Supplied records
════════

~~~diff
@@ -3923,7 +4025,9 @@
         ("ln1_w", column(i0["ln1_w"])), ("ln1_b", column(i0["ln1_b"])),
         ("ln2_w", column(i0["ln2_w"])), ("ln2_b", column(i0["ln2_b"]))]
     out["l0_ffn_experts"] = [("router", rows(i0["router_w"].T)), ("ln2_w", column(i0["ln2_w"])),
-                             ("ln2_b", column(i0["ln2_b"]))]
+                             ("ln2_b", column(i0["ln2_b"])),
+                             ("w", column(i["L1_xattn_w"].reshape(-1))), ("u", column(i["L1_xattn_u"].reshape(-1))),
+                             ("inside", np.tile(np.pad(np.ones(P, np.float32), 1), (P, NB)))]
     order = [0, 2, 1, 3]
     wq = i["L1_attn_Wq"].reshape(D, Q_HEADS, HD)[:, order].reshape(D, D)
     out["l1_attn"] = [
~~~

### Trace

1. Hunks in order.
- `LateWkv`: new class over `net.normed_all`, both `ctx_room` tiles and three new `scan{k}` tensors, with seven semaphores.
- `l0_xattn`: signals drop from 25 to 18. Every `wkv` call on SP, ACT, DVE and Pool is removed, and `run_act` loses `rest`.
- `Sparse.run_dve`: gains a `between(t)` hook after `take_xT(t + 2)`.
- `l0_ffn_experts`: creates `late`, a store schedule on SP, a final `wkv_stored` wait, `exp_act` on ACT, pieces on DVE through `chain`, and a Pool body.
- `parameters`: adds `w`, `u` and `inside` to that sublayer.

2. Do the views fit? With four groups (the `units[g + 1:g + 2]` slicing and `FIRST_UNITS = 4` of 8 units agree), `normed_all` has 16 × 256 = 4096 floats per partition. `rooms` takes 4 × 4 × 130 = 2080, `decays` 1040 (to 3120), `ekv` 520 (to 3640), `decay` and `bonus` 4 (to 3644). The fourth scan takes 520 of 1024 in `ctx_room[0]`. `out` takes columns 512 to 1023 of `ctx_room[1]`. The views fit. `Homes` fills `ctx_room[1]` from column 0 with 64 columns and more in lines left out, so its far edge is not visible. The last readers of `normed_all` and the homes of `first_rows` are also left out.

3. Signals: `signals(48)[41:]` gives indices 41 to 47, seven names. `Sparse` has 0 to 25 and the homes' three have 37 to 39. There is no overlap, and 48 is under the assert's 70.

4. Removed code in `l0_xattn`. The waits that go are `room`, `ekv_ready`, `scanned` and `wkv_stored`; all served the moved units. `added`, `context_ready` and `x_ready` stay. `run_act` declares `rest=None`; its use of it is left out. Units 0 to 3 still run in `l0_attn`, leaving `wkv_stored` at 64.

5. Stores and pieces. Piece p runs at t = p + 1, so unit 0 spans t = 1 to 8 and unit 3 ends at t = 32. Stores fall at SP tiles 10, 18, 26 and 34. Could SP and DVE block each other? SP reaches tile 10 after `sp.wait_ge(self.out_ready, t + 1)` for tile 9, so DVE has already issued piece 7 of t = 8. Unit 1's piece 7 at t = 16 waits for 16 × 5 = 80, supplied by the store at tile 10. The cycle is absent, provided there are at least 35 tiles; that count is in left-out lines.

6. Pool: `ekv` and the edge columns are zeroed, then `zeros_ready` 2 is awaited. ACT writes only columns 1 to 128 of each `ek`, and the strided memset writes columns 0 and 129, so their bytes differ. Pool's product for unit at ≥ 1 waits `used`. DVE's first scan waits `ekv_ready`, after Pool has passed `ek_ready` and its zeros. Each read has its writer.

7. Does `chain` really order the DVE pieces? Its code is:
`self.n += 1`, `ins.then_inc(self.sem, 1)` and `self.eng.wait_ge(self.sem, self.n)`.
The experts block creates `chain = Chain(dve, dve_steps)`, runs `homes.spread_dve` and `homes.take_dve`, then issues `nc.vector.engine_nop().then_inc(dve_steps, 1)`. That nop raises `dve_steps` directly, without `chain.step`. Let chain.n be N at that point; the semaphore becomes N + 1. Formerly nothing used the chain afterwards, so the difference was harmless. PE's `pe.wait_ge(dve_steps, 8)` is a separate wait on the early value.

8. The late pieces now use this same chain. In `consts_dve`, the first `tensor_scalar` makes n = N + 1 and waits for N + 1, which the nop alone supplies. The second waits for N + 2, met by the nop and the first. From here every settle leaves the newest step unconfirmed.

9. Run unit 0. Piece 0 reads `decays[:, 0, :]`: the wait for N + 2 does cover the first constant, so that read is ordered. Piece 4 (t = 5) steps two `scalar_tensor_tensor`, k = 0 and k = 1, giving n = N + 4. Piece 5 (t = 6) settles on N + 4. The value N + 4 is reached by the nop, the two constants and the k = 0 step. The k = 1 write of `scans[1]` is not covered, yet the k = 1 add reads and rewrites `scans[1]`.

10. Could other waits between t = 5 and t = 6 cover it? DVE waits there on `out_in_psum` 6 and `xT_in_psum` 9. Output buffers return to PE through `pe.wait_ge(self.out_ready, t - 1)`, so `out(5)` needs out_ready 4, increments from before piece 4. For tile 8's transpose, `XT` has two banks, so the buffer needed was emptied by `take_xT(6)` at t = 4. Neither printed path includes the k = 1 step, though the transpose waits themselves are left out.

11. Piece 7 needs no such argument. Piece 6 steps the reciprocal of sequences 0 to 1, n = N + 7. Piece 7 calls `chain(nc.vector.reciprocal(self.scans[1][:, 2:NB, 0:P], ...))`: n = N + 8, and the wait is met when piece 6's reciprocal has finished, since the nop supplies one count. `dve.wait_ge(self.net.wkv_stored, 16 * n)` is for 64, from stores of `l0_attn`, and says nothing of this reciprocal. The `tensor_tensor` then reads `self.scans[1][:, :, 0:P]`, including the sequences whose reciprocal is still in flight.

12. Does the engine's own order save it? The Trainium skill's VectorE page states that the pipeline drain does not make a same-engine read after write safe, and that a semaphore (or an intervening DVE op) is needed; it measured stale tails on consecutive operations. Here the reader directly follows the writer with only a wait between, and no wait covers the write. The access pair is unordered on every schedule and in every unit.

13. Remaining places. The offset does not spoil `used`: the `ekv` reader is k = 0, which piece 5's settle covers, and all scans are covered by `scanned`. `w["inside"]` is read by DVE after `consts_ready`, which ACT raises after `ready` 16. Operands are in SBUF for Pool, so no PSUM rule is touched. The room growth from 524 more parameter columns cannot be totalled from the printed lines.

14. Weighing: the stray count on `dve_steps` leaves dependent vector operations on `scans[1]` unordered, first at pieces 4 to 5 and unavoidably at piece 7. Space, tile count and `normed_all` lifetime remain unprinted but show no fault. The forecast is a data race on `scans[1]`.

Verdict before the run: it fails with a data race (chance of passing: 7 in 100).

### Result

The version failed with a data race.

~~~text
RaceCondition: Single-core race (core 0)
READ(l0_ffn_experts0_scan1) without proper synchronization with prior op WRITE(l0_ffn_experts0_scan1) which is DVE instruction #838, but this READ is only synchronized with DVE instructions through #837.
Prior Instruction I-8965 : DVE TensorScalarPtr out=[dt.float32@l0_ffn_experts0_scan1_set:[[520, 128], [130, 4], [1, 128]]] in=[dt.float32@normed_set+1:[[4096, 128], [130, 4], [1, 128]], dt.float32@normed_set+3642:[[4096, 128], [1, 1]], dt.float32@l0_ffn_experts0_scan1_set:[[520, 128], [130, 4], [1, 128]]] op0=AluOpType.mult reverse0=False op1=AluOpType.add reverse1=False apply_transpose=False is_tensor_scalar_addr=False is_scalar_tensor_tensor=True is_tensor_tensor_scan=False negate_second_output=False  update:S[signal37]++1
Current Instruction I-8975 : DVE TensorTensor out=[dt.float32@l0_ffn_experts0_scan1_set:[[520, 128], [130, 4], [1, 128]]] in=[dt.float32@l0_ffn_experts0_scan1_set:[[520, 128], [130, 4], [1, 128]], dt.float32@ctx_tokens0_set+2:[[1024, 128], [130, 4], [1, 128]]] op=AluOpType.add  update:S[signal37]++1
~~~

════════

Problem description
Transcribe the lines above between the line holding "to that sublayer." and the line holding "2. Do the views", inclusive, exactly as they stand and with nothing added.

Output of the task
- `parameters`: adds `w`, `u` and `inside` to that sublayer.

2. Do the views fit? With four groups (the `units[g + 1:g + 2]` slicing and `FIRST_UNITS = 4` of 8 units agree), `normed_all` has 16 × 256 = 4096 floats per partition. `rooms` takes 4 × 4 × 130 = 2080, `decays` 1040 (to 3120), `ekv` 520 (to 3640), `decay` and `bonus` 4 (to 3644). The fourth scan takes 520 of 1024 in `ctx_room[0]`. `out` takes columns 512 to 1023 of `ctx_room[1]`. The views fit. `Homes` fills `ctx_room[1]` from column 0 with 64 columns and more in lines left out, so its far edge is not visible. The last readers of `normed_all` and the homes of `first_rows` are also left out.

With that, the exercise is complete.